Cross-posted to WordPress, 2-16-2019, updated
In the summer of 1969, when I came out to Utah from New York, my first job was working at Lagoon, Utah’s No. 1 amusement park. As a child, I had visited Lagoon many times beginning in the 50s when I would come to Utah to visit my mother’s family there.
Still going strong, the park is small but homey, and although it gets more expensive every year, they do make improvements all the time, and it’s got some really fun rides. I had a season pass in 2011 before I moved back East so I could go with the my granddaughters as often as opportunity allowed.
A post on another forum about Coney Island got me going down memory lane, especially when I saw this picture of Coney Island’s “Human Roulette Wheel” from 1908.
I can’t count the number of times I got flung off of Lagoon’s Roulette Wheel, suffering skin burns along the way… and I don’t think anyone ever sued lagoon for so much as a broken arm – people knew what risks were in those days, and lawyers were fewer.
The Fun House and the Haunted Shack were, without question, my favorite locations. Both as a child, from the late 50’s onward, and then as an employee one summer in 1969.
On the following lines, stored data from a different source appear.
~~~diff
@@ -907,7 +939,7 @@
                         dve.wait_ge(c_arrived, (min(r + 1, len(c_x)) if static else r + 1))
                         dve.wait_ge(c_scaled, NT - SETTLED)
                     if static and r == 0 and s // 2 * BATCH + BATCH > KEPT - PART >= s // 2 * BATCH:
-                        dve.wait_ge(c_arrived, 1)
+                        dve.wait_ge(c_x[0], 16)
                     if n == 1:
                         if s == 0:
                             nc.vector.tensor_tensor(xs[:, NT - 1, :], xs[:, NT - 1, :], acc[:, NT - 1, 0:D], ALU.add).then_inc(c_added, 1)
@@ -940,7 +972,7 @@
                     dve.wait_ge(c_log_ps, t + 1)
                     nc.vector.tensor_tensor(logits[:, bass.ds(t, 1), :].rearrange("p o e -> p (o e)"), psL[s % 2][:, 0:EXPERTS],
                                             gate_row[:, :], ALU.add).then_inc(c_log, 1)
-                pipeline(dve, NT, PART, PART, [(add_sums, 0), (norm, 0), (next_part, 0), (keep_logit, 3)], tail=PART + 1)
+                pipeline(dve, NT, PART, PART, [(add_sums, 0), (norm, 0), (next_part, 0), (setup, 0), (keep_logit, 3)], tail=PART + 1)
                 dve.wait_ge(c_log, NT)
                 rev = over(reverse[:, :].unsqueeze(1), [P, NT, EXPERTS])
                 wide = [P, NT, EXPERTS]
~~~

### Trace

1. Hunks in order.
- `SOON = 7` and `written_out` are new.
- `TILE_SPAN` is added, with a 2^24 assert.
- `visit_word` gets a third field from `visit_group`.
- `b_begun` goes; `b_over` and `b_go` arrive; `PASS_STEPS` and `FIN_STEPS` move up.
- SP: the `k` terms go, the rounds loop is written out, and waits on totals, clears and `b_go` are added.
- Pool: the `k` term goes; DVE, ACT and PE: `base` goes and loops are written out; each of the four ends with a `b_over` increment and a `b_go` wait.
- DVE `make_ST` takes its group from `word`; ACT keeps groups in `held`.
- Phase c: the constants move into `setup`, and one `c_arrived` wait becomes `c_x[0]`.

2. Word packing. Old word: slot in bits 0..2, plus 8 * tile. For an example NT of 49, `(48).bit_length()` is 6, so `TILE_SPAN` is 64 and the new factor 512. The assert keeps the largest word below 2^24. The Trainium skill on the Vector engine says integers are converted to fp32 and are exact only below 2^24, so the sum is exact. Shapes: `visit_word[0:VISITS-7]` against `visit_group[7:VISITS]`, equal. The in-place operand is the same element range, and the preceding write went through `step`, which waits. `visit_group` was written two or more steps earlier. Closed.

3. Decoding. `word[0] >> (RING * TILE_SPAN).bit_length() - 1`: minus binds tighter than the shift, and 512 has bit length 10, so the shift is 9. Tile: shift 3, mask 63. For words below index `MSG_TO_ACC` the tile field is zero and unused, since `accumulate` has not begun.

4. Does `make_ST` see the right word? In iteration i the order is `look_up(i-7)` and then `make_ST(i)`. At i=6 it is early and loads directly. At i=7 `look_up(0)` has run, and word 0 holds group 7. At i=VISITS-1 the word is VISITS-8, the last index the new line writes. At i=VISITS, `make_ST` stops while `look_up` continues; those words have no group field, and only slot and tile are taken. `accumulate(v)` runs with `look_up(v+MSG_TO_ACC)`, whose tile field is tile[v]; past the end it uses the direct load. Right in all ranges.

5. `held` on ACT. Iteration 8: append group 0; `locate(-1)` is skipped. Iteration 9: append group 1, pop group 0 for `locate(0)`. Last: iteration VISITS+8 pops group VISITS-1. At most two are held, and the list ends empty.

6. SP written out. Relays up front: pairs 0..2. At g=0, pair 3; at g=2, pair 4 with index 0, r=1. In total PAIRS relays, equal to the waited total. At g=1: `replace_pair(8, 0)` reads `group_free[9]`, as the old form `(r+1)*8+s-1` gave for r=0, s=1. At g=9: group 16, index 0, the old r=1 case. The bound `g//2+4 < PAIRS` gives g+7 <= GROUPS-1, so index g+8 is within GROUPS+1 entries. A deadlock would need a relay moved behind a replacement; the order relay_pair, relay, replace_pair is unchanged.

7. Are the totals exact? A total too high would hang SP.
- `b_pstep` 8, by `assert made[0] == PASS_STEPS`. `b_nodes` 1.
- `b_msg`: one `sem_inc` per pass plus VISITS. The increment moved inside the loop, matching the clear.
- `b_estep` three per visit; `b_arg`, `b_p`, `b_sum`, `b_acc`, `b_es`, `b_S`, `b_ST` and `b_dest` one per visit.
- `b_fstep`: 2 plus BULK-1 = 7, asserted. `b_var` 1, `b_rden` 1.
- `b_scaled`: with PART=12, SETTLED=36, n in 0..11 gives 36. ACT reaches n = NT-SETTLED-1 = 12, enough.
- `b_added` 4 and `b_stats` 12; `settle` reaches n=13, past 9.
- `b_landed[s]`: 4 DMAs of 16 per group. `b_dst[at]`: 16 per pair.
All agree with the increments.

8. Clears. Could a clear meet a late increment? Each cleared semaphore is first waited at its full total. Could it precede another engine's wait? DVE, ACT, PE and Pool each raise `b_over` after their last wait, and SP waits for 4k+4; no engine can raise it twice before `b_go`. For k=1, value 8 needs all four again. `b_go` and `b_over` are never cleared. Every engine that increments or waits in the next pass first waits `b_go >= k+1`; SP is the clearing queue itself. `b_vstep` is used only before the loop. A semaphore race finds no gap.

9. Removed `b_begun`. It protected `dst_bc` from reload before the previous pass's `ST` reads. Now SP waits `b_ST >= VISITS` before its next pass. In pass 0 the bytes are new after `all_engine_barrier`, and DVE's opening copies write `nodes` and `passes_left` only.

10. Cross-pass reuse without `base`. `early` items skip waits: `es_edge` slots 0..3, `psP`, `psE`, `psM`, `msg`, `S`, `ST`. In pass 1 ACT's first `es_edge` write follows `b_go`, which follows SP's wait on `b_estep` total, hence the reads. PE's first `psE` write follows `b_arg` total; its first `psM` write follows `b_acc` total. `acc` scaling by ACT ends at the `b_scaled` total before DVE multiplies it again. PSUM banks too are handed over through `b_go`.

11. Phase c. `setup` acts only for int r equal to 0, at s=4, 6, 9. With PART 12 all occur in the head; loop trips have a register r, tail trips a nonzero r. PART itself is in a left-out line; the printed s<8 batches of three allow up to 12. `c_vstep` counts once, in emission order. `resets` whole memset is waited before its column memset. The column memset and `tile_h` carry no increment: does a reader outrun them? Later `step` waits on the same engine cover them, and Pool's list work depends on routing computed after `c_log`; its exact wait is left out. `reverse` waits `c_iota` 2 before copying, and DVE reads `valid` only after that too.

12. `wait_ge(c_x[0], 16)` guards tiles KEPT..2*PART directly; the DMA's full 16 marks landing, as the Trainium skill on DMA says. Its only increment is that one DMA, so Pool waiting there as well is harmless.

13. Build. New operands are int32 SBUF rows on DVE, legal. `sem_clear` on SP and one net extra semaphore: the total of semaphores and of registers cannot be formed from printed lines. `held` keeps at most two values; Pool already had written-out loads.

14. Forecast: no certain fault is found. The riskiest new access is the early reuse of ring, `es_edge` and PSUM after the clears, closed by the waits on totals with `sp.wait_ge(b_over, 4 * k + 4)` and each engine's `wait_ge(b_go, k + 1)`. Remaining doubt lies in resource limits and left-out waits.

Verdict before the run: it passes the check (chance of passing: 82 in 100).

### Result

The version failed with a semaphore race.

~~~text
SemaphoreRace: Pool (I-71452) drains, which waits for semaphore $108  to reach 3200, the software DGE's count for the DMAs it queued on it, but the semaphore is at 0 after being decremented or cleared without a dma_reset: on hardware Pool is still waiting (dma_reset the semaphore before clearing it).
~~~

In the Fun House, the first challenge was getting in. The entrance was a mystery room, with several doors. One held a witch – not especially frightening, unless you’re 7 – and I don’t recall what was in the others, but the one you wanted, of course, was the broom closet – and you had to push the false back wall to get out.
Once inside, you would walk into the challenge area, which included the rotating barrels; I was so thrilled when I was finally big enough to pin myself in the barrel like Leonardo’s “Vitruvian Man” and be carried all the way around. Other courses included boards that swung up and down like a wooden wave pattern… a meshed bridge… a set of boards that shimmied back and forth like a huge pair of skis, among others… and everywhere throughout the fun house were the air jets, operated by a human who sat in an observation booth above the front entrance, watching for cute girls in skirts to step over the airholes. Psshhhttt EEK!! A maze after these items would drop you off in the back of the fun house close to the giant slides.
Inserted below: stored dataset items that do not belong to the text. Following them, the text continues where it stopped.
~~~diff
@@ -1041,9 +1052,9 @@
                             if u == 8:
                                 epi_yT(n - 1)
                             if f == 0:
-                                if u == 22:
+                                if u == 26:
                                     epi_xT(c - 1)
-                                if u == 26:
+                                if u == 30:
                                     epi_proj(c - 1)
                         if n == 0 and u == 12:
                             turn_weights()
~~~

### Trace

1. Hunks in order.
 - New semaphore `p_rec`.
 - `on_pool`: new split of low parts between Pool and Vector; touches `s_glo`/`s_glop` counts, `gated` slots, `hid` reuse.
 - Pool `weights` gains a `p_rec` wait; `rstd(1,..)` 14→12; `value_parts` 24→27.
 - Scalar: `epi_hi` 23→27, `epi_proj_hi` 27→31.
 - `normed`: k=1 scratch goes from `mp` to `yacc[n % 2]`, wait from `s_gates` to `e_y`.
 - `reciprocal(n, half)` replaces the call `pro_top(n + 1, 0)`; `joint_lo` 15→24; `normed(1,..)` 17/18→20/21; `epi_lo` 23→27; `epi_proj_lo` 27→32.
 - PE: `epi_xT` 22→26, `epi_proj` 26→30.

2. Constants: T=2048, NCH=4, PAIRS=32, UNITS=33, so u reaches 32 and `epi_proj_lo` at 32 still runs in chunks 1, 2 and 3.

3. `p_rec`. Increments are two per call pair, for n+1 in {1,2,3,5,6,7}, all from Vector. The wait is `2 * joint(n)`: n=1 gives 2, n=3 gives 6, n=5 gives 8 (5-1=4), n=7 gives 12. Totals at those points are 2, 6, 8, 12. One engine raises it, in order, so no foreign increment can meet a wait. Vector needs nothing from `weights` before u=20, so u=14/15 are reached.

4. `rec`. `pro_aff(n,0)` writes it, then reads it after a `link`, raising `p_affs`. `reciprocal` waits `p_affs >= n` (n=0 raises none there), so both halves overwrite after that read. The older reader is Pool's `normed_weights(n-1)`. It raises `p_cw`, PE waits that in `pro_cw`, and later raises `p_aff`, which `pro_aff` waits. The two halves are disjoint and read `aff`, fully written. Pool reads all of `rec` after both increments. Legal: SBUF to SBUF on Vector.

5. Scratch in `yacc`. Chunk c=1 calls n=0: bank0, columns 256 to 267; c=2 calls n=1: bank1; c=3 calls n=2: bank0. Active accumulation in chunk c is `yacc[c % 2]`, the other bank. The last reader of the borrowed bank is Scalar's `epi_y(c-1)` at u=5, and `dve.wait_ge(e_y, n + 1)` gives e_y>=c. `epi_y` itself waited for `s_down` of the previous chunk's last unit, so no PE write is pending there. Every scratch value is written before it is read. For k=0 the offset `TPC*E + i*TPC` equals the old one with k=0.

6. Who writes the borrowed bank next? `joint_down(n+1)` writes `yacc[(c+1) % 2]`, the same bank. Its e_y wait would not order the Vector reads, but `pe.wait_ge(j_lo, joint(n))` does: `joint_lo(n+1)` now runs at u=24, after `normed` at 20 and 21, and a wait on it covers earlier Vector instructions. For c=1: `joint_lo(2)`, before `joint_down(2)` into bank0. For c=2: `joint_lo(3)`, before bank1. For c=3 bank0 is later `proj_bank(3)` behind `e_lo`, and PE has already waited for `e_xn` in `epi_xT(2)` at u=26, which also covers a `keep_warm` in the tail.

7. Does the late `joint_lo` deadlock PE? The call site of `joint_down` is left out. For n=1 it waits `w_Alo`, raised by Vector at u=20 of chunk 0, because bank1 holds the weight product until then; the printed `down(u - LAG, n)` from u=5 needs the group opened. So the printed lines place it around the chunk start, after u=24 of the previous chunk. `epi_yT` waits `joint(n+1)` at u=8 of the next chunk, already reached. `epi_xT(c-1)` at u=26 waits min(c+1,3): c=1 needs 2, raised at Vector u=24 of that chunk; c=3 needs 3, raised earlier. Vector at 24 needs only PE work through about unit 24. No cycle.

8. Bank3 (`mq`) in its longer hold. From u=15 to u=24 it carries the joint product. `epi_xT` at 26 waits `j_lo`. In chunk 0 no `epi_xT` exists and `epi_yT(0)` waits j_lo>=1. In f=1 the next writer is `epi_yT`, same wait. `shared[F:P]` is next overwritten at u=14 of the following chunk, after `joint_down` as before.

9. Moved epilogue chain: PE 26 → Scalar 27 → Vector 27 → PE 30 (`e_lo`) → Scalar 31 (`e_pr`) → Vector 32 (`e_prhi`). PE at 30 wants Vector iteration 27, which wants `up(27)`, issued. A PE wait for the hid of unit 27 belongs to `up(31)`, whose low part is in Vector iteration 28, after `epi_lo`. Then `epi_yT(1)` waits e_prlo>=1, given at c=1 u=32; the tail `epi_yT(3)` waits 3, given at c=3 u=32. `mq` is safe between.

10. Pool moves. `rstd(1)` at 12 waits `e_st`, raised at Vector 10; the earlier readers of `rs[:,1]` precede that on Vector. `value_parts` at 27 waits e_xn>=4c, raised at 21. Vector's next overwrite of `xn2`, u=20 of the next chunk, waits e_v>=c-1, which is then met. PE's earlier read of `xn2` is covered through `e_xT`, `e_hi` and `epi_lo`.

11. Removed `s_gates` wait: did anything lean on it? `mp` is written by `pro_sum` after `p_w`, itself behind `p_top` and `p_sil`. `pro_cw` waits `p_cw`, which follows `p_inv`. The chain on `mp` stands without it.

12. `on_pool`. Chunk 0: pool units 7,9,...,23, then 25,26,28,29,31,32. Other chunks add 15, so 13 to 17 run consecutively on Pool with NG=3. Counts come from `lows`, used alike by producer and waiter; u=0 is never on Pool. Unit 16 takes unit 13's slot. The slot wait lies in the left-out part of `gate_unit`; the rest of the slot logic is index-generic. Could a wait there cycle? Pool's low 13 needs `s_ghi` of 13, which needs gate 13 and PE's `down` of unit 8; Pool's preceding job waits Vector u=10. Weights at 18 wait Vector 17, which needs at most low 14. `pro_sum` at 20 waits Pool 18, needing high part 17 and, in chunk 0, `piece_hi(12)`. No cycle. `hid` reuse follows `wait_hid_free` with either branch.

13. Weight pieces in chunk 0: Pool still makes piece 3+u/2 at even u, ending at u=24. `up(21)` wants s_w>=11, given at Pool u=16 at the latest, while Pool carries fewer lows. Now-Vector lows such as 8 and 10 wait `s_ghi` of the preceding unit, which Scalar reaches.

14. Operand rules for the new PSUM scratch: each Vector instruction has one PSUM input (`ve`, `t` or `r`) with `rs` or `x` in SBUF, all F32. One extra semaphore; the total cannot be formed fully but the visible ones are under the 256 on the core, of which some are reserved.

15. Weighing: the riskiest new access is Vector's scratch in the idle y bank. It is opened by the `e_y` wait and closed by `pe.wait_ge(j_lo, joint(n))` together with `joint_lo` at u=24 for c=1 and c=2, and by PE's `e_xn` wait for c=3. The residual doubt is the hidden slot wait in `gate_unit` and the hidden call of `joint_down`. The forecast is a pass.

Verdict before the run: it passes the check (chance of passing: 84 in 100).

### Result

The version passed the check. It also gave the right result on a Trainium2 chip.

There, you’d pick up your canvas slide, with a pocket in front for your feet, and climb the stairs to the launch platforms – there was one midway up, and one all the way at the top. You were admonished to sit with your legs straight, and off you’d go. There was never any limit to how long you could stay.
At the bottom of the slide, you’d find the Roulette Wheel – a big pink disk with a yellow center, which is where you wanted to be if you didn’t want to get flung off. I think there were more injuries from people rushing to get that center spot than ever happened while being ejected. People would sit on the wheel with their backs to the center, brace themselves with their feet, and wait for the ride to start. Invariably everyone was hurled off except one or two in the middle. The outside of the platter area was surrounded with a large, padded rim. (This was Lagoon’s version of the “Roulette Wheel” shown above).
Then there was the “whirlpool”. This was a large wooden drum – different from the washtub with the drop-out floor – that would effectively allow you to stand at about a 45-degree angle if you could fight the centripetal force. This ride was one of the first ones to go that I recall.
Interestingly enough, there were probably countless chipped teeth, friction burns, broken arms, split lips, and a dozen other injuries on a regular basis… and for decades nobody sued, and the fun just kept on happening. We can thank the zeal of the legal eagles, hungry for billable hours, for litigating us out of such wholesome entertaintment today.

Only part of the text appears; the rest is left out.